I spent several years using (and administering) Subversion at a previous job, and the last three years using Vault at my current job. At this point I'm desperate to get away from Vault and back to Subversion (or potentially a tool like git or Mercurial).
We've had a lot of issues with performance and reliability (Vault doesn't always pick up files that have been modified, and on occasion will insist that you haven't modified a file when you have) but this may come down to the (long) history of our repository and how we handled branching in the past. I'd argue that if it were better designed then none of that should have mattered, but if you're not doing wacky things with it then maybe you won't have the problems we've had.

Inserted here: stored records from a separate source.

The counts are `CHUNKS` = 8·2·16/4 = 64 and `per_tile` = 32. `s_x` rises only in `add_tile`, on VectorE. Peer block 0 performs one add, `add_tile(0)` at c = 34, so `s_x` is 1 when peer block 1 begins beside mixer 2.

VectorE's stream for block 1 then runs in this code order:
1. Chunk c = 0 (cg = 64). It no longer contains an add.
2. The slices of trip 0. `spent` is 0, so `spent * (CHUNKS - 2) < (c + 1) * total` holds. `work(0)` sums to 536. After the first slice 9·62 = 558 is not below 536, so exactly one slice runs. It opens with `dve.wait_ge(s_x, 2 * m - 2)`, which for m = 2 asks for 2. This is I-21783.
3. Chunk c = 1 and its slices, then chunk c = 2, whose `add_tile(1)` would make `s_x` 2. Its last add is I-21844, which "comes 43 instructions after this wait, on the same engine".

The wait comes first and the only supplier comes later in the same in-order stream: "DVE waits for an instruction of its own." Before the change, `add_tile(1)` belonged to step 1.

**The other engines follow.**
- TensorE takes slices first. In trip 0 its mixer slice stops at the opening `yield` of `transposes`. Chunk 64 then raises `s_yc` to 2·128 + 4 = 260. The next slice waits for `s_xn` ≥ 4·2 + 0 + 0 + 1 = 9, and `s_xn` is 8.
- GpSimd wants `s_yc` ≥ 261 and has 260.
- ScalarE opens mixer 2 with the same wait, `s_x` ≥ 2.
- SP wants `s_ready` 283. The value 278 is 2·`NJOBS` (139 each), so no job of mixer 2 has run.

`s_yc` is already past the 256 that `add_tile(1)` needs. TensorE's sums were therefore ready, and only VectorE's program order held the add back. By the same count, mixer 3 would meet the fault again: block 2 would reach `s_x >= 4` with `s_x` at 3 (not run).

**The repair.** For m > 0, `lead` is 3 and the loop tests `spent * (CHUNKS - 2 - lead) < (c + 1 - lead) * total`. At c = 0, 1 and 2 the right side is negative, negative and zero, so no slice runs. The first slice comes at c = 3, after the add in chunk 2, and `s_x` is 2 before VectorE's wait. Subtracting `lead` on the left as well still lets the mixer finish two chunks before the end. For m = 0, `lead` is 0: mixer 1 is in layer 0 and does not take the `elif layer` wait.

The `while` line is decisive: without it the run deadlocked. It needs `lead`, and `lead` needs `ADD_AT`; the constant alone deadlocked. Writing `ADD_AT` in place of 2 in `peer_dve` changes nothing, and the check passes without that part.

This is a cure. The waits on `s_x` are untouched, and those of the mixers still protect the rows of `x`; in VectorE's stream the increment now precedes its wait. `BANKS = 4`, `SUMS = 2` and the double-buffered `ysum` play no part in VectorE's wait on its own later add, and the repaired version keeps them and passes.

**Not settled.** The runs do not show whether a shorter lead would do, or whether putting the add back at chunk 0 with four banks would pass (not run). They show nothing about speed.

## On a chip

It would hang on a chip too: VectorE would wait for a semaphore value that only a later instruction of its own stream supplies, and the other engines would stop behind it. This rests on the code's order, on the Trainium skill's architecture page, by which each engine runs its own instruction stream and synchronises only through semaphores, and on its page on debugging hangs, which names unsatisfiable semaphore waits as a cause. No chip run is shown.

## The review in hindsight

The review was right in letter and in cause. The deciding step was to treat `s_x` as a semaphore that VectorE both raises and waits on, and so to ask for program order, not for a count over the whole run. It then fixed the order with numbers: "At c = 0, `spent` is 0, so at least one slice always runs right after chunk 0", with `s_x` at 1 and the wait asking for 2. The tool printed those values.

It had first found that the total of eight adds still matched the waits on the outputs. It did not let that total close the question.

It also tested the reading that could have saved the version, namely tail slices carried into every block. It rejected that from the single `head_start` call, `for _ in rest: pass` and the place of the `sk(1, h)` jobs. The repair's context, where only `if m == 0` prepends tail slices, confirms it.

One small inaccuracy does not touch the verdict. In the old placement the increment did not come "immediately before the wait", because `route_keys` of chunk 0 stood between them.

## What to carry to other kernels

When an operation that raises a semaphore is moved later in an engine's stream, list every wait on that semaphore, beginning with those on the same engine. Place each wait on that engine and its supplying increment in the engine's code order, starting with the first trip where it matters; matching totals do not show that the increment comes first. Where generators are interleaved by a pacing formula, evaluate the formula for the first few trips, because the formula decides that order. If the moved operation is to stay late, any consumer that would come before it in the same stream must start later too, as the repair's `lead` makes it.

That said, there are some fundamental design decisions that I can't forgive:
- the working folder model (similar to VSS) is overly restrictive; if I want to check out the same code to more than one place locally, I should be able to
- the merge tool blows
- I don't need to be walked through a seven-step wizard every time I need to merge changes
- can't cherry-pick multiple revisions to merge
- added/deleted files aren't merged into your working folder until you commit changes meaning you can't verify that everything is okay before checking-in
- no equivalent to "svn switch"; switching a checked out folder to point to a new place in the repository makes Vault freak out
Ultimately, Vault's a much less flexible tool than Subversion is, though that lack of flexibility does mean it can be simpler to use. If you have a team of developers who are accustomed to VSS and you're not going to demand much of your source control tool, Vault's probably a fine choice. Having gotten accustomed to Subversion's flexibility, though, I find using Vault an exercise in frustration.